((

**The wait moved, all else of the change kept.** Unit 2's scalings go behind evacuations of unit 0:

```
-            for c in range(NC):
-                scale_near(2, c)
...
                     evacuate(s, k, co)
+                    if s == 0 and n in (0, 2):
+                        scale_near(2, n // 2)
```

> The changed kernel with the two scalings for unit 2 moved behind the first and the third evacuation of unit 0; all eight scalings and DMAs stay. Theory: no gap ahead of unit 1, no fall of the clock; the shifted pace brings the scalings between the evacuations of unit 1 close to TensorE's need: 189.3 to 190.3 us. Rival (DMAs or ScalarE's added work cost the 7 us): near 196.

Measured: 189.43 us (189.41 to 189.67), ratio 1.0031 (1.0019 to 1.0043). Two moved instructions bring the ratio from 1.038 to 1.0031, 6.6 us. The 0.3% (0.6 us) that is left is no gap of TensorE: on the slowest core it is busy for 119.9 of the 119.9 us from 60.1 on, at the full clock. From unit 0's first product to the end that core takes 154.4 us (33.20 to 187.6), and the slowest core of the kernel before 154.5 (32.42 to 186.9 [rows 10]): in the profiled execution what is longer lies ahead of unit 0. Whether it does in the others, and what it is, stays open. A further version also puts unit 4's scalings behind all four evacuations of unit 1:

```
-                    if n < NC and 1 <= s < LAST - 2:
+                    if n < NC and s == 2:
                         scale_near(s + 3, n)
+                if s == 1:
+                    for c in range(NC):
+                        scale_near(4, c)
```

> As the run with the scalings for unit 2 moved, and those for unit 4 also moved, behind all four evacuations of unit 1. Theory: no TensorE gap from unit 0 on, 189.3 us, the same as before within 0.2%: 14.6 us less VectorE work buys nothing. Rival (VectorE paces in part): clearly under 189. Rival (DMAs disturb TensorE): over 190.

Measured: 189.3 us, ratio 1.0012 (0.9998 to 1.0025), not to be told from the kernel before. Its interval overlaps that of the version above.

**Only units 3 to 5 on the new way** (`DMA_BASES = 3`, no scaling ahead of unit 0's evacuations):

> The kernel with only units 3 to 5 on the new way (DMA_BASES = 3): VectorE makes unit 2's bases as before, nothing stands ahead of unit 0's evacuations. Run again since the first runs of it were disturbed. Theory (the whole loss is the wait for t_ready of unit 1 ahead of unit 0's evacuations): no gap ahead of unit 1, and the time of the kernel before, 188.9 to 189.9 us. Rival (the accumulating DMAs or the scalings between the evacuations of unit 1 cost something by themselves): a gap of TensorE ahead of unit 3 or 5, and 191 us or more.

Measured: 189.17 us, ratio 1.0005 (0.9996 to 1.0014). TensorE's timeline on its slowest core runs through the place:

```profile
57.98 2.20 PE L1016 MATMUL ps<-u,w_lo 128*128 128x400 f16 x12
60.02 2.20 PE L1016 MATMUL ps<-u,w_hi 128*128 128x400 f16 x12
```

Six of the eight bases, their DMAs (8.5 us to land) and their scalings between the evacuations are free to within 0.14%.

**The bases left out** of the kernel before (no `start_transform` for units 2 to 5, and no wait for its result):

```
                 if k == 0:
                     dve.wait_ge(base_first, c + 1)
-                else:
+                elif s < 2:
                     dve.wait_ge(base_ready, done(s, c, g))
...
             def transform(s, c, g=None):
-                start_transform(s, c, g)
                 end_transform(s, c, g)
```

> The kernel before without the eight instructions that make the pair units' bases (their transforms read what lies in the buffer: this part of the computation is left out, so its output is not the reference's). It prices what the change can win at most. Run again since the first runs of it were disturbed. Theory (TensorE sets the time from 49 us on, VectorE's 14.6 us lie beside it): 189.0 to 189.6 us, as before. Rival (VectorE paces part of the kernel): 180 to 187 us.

))

> [THE PROBLEM] Copy every line of the material in which the word "work" occurs.

> [EXPECTED ANSWER]
> The changed kernel with the two scalings for unit 2 moved behind the first and the third evacuation of unit 0; all eight scalings and DMAs stay. Theory: no gap ahead of unit 1, no fall of the clock; the shifted pace brings the scalings between the evacuations of unit 1 close to TensorE's need: 189.3 to 190.3 us. Rival (DMAs or ScalarE's added work cost the 7 us): near 196.
> As the run with the scalings for unit 2 moved, and those for unit 4 also moved, behind all four evacuations of unit 1. Theory: no TensorE gap from unit 0 on, 189.3 us, the same as before within 0.2%: 14.6 us less VectorE work buys nothing. Rival (VectorE paces in part): clearly under 189. Rival (DMAs disturb TensorE): over 190.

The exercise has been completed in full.